# What is expected:
Keeping every character as it is, transcribe the entries below.
(Available data begins)
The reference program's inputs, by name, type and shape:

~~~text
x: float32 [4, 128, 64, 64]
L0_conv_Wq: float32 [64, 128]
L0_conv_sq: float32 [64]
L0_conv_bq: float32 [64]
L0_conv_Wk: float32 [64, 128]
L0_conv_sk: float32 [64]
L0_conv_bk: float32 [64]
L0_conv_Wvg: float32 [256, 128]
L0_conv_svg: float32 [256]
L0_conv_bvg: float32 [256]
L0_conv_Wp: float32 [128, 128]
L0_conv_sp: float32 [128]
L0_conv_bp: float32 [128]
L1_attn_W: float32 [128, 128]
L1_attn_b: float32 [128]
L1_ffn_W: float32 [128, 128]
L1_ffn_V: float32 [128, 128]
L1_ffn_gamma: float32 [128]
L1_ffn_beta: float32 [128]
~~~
(Available data ends)
# Answer section:
The reference program's inputs, by name, type and shape:

~~~text
x: float32 [4, 128, 64, 64]
L0_conv_Wq: float32 [64, 128]
L0_conv_sq: float32 [64]
L0_conv_bq: float32 [64]
L0_conv_Wk: float32 [64, 128]
L0_conv_sk: float32 [64]
L0_conv_bk: float32 [64]
L0_conv_Wvg: float32 [256, 128]
L0_conv_svg: float32 [256]
L0_conv_bvg: float32 [256]
L0_conv_Wp: float32 [128, 128]
L0_conv_sp: float32 [128]
L0_conv_bp: float32 [128]
L1_attn_W: float32 [128, 128]
L1_attn_b: float32 [128]
L1_ffn_W: float32 [128, 128]
L1_ffn_V: float32 [128, 128]
L1_ffn_gamma: float32 [128]
L1_ffn_beta: float32 [128]
~~~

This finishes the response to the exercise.